Q: What’s Barack Obama’s new Chinese name?
A: Coon Soon Die.

Work on it a little bit. You’ll get it. I got it while I was eating eggs over-medium, hashbrowns and bacon at a restaurant in Hotchkiss, a town of less than 2,000 people in western Colorado. The waitress who was pouring coffee asked who we had voted for in the election and my friend and I said, “Obama.”

“Oh, well, then I probably shouldn’t tell you this joke.”

“No, no,” we urged her. “Go for it.”

And then she took us on a journey into the land of punch lines featuring assassination.

I grew up here on a small farm outside of town. I know this country, rural and isolated, far from the urban zones of Denver and liberal Boulder. In this part of the West, we’re mostly small towns of mining, ranching and farming communities. We’re what Sarah Palin was probably thinking of when she said, “We grow good people in our small towns, with honesty, sincerity and dignity.”

The people around here would agree. Delta County is deep-red Palin Country. As Obama was turning Colorado’s ski towns and gentrified urban areas blue and winning the state, Delta County, like much of rural Colorado, remained a stubborn red. Here, we voted 65 percent for McCain and rejected every candidate who was a Democrat. It’s no secret we’re a conservative county. But this breakfast conversation presented a new and surprising facet for someone like me. I thought I knew the place.
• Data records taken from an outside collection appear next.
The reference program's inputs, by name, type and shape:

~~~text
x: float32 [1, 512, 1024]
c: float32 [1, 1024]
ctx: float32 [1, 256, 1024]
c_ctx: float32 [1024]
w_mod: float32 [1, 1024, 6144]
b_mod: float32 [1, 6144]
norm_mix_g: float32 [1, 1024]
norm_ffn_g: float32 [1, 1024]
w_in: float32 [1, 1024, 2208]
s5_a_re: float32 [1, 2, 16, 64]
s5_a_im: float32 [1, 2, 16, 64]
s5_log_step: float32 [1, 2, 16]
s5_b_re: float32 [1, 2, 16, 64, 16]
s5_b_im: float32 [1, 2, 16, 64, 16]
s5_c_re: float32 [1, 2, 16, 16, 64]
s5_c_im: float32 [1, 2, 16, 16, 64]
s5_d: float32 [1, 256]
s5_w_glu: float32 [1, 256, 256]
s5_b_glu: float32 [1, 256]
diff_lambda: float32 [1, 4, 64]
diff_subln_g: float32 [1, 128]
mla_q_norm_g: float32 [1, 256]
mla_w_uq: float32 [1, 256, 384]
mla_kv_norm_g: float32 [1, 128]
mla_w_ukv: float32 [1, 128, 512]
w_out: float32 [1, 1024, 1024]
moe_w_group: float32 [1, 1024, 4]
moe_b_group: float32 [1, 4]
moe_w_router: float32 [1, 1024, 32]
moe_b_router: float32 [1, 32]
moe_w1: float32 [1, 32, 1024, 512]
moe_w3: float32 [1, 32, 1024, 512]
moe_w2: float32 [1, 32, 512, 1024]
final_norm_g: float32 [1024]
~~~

“My daughter told me that one,” our waitress said, “She heard it in school. Most of them, they’re not that funny, but that one, I had to give her credit.”
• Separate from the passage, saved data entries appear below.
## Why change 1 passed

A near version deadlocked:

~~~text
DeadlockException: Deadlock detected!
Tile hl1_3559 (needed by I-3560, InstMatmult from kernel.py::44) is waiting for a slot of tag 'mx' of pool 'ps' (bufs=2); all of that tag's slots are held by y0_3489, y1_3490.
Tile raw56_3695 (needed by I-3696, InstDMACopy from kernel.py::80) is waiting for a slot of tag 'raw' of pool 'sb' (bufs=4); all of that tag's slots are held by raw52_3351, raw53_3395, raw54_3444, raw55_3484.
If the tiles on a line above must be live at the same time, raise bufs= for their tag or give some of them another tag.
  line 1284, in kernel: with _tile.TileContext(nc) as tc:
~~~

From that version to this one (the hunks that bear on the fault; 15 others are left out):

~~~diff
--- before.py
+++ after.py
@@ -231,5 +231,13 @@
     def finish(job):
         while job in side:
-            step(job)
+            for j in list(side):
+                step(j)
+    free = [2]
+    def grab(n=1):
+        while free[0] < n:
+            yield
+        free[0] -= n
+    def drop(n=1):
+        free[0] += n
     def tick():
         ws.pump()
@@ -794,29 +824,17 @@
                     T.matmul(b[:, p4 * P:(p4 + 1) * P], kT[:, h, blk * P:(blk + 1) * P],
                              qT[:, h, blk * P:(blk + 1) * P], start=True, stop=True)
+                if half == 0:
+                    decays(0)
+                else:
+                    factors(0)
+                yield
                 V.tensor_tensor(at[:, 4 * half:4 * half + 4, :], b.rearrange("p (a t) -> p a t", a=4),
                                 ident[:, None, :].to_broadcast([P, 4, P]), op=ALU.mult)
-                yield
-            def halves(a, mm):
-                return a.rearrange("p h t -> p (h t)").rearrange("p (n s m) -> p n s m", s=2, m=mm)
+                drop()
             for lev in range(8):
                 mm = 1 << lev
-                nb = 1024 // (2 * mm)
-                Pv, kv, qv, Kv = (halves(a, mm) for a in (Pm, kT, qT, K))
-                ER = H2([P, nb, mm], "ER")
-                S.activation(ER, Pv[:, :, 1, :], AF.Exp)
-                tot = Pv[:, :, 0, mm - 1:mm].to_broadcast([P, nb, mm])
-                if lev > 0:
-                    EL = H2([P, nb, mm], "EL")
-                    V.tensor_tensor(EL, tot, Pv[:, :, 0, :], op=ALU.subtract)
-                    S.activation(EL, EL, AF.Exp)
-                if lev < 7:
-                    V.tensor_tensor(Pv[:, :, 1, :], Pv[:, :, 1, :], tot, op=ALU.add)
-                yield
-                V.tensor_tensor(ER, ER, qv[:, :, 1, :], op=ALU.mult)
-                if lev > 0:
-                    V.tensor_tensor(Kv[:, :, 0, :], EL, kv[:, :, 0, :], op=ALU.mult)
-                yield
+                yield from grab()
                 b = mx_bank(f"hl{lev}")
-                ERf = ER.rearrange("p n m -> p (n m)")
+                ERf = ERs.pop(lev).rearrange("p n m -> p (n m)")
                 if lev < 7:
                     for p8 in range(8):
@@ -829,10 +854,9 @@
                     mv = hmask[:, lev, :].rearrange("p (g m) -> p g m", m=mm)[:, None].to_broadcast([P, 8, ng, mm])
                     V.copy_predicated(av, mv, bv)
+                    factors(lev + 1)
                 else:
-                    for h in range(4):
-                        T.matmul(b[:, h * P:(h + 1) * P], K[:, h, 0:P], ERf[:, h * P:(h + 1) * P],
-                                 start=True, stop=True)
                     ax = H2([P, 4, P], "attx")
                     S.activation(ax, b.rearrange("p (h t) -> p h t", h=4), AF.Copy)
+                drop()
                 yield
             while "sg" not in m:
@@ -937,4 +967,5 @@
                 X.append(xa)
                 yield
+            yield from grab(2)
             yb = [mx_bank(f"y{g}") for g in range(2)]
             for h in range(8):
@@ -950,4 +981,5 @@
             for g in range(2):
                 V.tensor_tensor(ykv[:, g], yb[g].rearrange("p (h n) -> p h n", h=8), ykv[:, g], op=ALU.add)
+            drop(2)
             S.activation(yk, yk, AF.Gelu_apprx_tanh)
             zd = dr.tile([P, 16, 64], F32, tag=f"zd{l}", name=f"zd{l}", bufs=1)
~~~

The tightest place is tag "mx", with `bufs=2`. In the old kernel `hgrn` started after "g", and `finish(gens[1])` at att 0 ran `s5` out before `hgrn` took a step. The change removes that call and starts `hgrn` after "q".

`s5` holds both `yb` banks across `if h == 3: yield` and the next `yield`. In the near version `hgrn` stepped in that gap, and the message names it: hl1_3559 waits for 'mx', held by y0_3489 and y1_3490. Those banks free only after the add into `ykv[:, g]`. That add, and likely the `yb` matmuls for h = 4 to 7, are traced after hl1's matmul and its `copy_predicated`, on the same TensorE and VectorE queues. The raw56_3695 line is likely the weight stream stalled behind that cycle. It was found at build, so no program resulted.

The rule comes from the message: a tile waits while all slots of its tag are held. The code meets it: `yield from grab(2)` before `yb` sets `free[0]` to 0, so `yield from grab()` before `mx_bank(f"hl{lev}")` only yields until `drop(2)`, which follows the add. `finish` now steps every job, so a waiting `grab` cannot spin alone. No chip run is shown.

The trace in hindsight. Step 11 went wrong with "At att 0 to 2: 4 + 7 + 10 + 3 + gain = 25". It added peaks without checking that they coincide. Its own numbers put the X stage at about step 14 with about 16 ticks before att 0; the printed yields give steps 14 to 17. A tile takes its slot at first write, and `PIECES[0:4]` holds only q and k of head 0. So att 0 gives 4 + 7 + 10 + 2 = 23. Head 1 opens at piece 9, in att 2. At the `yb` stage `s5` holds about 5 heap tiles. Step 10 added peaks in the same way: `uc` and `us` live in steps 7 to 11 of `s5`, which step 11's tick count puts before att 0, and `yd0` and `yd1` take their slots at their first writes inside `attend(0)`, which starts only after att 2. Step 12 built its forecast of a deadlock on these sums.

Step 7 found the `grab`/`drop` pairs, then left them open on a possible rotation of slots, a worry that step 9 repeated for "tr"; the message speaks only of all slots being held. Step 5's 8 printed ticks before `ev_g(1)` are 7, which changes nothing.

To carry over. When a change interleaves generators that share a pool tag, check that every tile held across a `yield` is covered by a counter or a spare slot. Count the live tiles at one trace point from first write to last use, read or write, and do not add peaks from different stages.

I made myself keep smiling. “There’s a lot of jokes like that?”

“Oh sure, I was getting tons of them on my cell phone right after he won.”
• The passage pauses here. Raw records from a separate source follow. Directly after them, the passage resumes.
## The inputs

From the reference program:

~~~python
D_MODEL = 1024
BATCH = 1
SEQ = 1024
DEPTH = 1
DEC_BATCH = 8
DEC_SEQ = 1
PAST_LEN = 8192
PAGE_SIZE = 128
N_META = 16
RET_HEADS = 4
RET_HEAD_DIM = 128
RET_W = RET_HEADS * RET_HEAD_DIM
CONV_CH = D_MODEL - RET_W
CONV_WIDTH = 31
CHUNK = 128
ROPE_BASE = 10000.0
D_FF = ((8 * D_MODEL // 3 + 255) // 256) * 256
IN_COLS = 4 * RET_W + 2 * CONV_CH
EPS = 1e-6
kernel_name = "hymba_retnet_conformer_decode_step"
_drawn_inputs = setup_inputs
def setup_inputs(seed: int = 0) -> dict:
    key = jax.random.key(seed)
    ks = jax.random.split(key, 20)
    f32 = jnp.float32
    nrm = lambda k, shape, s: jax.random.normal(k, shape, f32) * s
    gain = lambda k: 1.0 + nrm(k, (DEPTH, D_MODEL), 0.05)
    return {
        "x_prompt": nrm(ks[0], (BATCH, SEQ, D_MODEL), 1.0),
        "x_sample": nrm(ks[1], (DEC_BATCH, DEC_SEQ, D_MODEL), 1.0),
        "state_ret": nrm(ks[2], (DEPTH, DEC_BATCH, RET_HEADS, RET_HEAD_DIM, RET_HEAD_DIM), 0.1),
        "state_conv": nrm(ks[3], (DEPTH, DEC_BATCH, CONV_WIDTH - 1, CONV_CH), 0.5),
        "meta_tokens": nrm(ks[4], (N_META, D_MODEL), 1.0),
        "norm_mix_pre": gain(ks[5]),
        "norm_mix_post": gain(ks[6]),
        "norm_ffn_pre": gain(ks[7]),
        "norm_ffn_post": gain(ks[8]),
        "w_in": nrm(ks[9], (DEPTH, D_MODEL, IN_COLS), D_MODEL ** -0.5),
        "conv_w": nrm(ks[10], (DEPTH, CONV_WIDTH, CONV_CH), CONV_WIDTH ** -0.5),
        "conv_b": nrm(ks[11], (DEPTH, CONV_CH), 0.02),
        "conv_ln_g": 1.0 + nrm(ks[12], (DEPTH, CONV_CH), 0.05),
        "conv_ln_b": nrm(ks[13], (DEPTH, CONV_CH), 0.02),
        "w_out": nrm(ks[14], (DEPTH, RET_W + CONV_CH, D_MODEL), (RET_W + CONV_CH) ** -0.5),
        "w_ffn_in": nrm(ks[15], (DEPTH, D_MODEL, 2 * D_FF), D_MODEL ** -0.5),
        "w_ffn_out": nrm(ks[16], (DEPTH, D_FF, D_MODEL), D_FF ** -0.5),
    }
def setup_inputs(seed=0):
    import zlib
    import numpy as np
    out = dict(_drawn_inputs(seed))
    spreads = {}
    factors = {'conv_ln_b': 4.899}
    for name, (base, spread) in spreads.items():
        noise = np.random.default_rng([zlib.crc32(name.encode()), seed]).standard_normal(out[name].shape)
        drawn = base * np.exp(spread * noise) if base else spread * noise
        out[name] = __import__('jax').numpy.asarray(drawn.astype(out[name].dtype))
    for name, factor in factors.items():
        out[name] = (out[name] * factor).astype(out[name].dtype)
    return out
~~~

“What others do you know?” I asked.

She shook her head. “I can’t remember most of them. They weren’t that good.” She turned to the other waitress, a soft woman with an apple-pie demeanor.

“What was that one about the Rose Garden?”

The other waitress came over, warm and motherly. “Why are they tearing up the Rose Garden at the White House?” she asked, smiling. A beat, and then, “Because they’re putting in a watermelon patch.”

“Wow, I guess that’s sort of funny.”

“You get it if you’re from the South,” she said.

“We’ve heard the stereotype,” my friend scowled, but I didn’t want him to cut short our little anthropological spelunking into casual racism just yet.

“So what grade is your daughter in?”

“Sixth.”

And as we chatted about how her daughter is taking karate lessons and soccer, and as I told her about my son’s interests and acted as though everything was normal, the implications sank in. What these two friendly waitresses didn’t know is that my son is like Barack Obama — a “mutt,” because he’s biracial. My four and half year old, who dressed up as a dinosaur on Halloween and who can recite the names of continents and who just learned to play soccer this year, is half-Indian and half-white, and he’s growing up in a place where some parents laugh and repeat the racism of their elementary-age children, who in turn must have learned it from other parents.

A few weeks ago, as the world woke with surprise to the new face of the free world, I thought, to echo Michelle Obama, that I was really proud of my country for the first time in a long time. I watched a new American presidency take shape and imagined the world my son would one day inherit and was proud that skin color and race had at last given way to the “content of a man’s character.” For me, there was a deep relief in that.

But now, in this river valley, below snow-capped mountains, surrounded by good smiling people, I can’t help thinking of a riff on another joke I just heard:

Q: What do you call a black man who graduated from Harvard Law School and became commander-in-chief of the most powerful nation in the world?

For most of us, the answer is, “Mr. President.”

Apparently in this corner of America, the answer is still a little different.

Paolo Bacigalupi is a contributor to Writers on the Range, a service of High Country News (hcn.org). He is a writer in Paonia, Colorado, and the author of the collection Pump Six and other Stories.